| The task |
Beginning with the line below that contains "sp.dma_start(ST[:], stv[:, ds(at, CH), :]).then_inc(s_st, 16)" and ending with the line that contains "# ... lines 1534 to 1548 left out", copy every line exactly. Copy nothing else.
(Listed entries)
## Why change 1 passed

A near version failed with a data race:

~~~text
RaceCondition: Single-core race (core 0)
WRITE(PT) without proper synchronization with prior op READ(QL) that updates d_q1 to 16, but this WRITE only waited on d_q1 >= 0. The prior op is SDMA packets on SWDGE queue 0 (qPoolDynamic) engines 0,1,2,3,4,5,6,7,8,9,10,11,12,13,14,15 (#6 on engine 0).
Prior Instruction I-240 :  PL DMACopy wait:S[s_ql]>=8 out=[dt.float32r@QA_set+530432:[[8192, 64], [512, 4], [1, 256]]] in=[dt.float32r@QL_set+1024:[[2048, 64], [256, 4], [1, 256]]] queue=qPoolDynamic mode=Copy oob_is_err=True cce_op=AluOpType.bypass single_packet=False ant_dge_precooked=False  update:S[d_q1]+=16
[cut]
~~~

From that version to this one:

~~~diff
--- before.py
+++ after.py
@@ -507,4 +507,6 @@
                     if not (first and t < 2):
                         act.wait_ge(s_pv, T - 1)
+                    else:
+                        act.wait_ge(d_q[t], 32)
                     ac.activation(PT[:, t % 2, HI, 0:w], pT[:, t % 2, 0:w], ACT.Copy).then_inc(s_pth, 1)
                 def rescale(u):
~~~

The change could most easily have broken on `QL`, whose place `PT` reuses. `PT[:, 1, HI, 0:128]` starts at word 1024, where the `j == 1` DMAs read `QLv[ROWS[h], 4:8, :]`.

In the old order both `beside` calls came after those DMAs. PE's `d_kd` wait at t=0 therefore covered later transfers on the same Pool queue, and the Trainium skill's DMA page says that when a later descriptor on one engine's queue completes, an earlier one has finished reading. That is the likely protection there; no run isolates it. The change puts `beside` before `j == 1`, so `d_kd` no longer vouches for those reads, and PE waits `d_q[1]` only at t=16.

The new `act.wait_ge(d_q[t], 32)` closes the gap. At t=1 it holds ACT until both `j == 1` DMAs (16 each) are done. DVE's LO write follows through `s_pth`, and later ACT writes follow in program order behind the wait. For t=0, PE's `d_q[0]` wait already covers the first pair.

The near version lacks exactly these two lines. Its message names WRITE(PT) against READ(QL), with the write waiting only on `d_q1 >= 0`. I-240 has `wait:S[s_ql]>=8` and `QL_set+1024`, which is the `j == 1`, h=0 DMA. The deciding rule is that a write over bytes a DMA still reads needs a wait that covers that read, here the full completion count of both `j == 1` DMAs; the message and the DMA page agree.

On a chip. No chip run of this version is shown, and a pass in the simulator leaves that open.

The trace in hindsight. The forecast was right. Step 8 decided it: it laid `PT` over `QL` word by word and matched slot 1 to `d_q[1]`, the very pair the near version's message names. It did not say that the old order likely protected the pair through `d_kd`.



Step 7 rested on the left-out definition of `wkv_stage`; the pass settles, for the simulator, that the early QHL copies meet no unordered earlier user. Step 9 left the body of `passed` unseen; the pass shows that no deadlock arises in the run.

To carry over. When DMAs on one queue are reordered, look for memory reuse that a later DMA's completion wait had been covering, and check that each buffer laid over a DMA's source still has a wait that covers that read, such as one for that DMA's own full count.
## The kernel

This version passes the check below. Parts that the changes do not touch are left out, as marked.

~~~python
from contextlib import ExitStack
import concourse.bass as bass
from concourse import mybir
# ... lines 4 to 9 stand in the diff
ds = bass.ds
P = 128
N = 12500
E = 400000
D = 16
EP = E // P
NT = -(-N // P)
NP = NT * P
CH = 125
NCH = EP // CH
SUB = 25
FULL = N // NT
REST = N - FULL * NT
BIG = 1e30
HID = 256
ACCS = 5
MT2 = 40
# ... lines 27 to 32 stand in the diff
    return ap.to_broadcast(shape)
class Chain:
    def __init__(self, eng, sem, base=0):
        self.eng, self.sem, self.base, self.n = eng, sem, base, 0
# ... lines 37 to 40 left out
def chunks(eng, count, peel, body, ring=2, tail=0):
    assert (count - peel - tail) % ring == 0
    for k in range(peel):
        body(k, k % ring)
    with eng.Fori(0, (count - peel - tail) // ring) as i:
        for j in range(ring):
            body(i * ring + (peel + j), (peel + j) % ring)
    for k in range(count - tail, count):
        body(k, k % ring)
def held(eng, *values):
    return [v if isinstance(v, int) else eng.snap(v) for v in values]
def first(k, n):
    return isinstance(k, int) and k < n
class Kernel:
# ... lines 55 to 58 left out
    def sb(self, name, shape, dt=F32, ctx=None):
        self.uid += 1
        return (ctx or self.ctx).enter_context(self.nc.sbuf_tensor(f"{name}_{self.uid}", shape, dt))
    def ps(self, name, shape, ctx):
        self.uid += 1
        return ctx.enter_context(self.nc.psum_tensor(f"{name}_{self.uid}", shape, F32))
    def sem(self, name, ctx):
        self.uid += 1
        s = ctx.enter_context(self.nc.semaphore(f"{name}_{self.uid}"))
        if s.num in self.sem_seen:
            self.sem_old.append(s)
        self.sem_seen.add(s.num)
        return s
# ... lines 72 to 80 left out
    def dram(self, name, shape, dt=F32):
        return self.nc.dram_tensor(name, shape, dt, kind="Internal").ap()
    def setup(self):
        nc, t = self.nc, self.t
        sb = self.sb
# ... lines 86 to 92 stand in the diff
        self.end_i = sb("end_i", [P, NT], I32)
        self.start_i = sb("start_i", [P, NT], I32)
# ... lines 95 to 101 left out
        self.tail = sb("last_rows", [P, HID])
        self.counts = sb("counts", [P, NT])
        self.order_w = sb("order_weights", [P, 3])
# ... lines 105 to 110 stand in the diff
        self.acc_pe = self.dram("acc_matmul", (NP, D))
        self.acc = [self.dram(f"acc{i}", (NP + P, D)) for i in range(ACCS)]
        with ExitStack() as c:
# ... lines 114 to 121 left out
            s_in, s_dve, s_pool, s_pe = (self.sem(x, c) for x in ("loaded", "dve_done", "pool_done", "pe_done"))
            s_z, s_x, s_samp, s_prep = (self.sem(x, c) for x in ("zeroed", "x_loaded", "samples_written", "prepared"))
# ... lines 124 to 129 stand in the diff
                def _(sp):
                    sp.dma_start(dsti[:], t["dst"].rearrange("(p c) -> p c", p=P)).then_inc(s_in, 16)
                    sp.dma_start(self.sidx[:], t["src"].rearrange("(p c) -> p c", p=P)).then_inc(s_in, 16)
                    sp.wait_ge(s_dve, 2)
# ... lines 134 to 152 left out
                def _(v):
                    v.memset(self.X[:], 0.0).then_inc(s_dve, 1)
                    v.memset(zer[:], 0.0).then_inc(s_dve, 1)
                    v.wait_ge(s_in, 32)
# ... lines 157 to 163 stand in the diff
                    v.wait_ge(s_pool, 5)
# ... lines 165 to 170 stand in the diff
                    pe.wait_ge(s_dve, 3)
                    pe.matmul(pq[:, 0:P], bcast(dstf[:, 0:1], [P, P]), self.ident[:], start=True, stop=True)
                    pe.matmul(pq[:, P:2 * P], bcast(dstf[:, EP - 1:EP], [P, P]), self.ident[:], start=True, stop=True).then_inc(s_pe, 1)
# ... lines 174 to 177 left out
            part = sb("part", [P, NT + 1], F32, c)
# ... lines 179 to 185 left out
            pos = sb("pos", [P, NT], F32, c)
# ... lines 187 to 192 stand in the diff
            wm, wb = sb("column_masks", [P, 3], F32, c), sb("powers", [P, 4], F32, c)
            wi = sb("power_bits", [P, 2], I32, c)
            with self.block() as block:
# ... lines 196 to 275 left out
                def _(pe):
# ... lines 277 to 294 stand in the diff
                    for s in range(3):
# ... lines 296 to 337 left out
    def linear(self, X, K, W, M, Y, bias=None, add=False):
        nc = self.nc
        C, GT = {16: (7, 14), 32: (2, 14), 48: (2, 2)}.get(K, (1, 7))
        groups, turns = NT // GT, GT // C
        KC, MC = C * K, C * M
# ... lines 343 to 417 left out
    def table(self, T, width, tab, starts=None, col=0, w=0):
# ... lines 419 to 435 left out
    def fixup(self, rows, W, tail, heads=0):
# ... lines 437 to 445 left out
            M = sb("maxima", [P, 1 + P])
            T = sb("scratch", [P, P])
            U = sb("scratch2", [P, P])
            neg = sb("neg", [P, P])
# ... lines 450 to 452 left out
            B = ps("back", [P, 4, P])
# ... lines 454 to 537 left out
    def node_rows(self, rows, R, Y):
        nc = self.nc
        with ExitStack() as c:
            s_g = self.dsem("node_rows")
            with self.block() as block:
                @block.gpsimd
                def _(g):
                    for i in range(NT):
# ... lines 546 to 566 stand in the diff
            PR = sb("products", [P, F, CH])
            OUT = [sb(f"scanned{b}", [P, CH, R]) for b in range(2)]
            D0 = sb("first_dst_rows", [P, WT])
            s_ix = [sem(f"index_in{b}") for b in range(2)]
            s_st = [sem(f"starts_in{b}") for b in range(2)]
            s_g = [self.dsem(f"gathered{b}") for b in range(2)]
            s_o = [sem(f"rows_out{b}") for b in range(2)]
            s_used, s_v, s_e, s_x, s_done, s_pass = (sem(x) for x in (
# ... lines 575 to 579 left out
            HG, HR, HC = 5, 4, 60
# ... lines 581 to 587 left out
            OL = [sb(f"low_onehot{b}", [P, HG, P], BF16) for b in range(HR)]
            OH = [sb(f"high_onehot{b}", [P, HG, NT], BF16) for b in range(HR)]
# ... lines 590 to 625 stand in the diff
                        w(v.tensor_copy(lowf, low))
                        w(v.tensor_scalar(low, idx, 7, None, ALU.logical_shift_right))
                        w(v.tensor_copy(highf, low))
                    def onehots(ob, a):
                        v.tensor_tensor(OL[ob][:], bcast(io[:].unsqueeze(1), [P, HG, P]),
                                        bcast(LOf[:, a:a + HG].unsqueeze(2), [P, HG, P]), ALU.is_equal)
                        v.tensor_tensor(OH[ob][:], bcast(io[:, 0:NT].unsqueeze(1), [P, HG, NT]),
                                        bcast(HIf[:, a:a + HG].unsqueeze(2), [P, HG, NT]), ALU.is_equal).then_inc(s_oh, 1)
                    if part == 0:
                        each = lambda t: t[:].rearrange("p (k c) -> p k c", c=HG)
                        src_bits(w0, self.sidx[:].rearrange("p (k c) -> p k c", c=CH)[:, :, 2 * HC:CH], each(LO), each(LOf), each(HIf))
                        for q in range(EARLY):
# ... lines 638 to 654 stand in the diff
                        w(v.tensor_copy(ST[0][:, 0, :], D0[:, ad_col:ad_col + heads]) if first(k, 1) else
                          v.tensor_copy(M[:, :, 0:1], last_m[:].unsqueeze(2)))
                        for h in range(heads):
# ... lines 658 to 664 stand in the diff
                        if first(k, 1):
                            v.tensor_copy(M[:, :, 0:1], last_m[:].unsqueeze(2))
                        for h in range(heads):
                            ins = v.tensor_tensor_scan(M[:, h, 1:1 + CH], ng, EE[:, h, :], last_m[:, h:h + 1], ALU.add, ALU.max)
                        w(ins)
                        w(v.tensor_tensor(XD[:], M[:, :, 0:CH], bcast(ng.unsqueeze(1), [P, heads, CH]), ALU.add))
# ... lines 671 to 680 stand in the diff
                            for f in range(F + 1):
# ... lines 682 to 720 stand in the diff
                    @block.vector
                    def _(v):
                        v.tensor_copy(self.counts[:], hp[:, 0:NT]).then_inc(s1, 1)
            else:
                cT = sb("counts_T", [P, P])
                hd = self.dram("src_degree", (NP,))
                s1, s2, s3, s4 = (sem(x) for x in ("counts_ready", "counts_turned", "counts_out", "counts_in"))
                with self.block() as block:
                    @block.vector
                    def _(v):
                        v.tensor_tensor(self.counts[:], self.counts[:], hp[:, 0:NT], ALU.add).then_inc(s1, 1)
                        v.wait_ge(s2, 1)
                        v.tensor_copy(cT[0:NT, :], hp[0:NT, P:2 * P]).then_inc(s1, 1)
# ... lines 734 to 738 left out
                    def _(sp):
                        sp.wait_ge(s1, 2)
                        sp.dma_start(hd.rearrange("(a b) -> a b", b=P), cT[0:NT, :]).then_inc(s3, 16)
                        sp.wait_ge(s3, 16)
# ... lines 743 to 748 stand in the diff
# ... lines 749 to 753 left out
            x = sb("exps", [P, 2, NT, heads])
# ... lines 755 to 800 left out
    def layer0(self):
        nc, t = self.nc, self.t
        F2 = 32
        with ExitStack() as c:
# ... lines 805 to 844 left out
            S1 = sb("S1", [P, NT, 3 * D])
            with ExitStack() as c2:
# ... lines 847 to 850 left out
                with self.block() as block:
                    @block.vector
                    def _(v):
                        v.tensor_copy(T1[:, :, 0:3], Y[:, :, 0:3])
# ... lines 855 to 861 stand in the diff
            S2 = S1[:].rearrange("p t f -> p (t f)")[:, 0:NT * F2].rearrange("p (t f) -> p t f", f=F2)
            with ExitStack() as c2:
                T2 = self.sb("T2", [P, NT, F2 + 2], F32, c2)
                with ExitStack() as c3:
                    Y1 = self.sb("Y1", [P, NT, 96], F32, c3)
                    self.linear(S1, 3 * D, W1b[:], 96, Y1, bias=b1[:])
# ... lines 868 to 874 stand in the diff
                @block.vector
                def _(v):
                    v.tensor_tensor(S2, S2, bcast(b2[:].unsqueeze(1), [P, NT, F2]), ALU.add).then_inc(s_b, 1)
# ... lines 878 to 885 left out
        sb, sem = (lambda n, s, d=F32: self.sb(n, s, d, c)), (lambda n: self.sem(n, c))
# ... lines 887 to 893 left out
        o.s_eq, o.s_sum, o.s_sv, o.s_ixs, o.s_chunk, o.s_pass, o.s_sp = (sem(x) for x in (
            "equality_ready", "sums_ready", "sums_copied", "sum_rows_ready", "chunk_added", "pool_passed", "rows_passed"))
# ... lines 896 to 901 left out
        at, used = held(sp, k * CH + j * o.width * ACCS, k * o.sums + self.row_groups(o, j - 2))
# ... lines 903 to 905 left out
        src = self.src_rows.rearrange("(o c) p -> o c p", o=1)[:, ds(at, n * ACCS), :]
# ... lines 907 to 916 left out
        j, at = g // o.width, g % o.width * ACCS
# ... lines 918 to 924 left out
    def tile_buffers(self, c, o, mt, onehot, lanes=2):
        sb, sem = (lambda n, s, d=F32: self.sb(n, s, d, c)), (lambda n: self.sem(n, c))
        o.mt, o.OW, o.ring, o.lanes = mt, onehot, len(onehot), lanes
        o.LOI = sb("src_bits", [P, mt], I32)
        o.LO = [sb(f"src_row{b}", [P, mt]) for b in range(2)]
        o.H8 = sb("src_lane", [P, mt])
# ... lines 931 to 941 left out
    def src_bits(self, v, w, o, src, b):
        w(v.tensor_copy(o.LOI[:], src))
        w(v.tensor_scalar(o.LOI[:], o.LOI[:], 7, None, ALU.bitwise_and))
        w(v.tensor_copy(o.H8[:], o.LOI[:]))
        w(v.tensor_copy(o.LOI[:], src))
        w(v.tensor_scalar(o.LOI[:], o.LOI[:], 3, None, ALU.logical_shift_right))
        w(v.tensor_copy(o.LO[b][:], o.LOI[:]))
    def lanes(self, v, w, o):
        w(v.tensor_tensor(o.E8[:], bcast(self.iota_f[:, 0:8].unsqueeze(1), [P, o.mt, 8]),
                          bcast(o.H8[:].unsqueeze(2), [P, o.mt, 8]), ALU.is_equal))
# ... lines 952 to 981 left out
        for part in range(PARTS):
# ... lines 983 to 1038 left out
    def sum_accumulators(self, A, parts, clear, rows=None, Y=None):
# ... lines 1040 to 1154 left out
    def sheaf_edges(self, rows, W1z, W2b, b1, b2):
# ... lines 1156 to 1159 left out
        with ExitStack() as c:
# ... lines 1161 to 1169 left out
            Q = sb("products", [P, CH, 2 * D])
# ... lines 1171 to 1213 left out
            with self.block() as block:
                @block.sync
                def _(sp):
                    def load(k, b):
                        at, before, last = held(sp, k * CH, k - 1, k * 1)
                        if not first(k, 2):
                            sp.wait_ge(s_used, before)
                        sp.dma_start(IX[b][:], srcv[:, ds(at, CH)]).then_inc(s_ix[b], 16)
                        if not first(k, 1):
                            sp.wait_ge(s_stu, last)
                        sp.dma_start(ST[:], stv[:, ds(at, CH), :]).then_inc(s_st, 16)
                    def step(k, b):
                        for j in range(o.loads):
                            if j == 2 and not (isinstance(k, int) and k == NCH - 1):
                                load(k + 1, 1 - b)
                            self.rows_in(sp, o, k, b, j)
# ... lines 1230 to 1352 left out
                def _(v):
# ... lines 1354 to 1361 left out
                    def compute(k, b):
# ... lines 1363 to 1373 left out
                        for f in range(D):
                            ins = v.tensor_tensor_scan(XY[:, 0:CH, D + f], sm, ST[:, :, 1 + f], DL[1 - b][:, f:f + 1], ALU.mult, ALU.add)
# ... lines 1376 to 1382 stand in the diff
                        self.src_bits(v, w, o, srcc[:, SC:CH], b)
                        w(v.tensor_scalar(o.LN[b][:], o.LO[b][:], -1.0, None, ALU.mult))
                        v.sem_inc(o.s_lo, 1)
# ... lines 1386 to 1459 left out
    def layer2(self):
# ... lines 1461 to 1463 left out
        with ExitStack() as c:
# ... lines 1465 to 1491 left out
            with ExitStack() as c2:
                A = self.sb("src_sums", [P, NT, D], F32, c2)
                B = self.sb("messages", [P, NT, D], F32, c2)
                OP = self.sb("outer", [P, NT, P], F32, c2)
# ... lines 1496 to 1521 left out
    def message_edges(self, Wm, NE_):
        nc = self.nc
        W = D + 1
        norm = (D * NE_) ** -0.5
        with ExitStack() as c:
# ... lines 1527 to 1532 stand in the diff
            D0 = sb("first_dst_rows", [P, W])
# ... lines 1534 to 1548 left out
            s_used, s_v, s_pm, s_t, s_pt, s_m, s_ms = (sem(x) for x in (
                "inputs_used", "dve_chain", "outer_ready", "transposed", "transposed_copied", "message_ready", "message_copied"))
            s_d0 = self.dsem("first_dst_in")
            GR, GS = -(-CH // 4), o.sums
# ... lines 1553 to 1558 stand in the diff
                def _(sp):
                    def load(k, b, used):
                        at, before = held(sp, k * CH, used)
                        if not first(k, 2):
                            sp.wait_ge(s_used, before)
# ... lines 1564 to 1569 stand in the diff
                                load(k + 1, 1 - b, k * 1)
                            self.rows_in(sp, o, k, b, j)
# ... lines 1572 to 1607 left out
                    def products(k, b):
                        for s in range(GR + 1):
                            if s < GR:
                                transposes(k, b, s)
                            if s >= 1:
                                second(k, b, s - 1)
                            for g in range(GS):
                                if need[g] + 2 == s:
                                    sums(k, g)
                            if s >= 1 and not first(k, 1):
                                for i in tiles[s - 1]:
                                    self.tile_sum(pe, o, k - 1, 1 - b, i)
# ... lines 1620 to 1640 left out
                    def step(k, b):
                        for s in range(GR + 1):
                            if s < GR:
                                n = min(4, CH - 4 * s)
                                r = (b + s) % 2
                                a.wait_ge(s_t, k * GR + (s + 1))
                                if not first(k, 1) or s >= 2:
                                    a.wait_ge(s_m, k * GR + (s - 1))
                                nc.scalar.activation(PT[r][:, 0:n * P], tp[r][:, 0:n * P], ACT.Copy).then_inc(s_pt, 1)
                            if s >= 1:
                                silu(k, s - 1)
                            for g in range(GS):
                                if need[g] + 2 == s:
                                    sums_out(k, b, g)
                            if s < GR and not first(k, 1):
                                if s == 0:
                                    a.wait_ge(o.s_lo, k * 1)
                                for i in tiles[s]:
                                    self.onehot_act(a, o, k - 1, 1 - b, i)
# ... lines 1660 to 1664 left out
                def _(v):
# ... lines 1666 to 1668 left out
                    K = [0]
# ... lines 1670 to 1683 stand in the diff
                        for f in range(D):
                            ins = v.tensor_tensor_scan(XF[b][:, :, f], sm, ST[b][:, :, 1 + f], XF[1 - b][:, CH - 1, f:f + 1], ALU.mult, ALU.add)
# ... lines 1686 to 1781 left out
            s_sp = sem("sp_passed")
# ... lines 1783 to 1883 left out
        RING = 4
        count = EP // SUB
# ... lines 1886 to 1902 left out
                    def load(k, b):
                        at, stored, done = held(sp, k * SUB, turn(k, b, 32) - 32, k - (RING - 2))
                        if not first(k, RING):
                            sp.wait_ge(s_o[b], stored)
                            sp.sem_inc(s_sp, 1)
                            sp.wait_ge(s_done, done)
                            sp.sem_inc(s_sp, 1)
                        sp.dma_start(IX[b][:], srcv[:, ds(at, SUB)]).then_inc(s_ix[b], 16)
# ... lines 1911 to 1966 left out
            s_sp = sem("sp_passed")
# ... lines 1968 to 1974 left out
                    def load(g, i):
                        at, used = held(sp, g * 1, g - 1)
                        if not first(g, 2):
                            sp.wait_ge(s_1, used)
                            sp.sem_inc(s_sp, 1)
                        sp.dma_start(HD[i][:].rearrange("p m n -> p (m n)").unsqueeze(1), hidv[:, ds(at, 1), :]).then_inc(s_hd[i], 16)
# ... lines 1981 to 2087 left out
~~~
(End Listed entries)
| Output below |
                        sp.dma_start(ST[:], stv[:, ds(at, CH), :]).then_inc(s_st, 16)
                    def step(k, b):
                        for j in range(o.loads):
                            if j == 2 and not (isinstance(k, int) and k == NCH - 1):
                                load(k + 1, 1 - b)
                            self.rows_in(sp, o, k, b, j)
# ... lines 1230 to 1352 left out
                def _(v):
# ... lines 1354 to 1361 left out
                    def compute(k, b):
# ... lines 1363 to 1373 left out
                        for f in range(D):
                            ins = v.tensor_tensor_scan(XY[:, 0:CH, D + f], sm, ST[:, :, 1 + f], DL[1 - b][:, f:f + 1], ALU.mult, ALU.add)
# ... lines 1376 to 1382 stand in the diff
                        self.src_bits(v, w, o, srcc[:, SC:CH], b)
                        w(v.tensor_scalar(o.LN[b][:], o.LO[b][:], -1.0, None, ALU.mult))
                        v.sem_inc(o.s_lo, 1)
# ... lines 1386 to 1459 left out
    def layer2(self):
# ... lines 1461 to 1463 left out
        with ExitStack() as c:
# ... lines 1465 to 1491 left out
            with ExitStack() as c2:
                A = self.sb("src_sums", [P, NT, D], F32, c2)
                B = self.sb("messages", [P, NT, D], F32, c2)
                OP = self.sb("outer", [P, NT, P], F32, c2)
# ... lines 1496 to 1521 left out
    def message_edges(self, Wm, NE_):
        nc = self.nc
        W = D + 1
        norm = (D * NE_) ** -0.5
        with ExitStack() as c:
# ... lines 1527 to 1532 stand in the diff
            D0 = sb("first_dst_rows", [P, W])
# ... lines 1534 to 1548 left out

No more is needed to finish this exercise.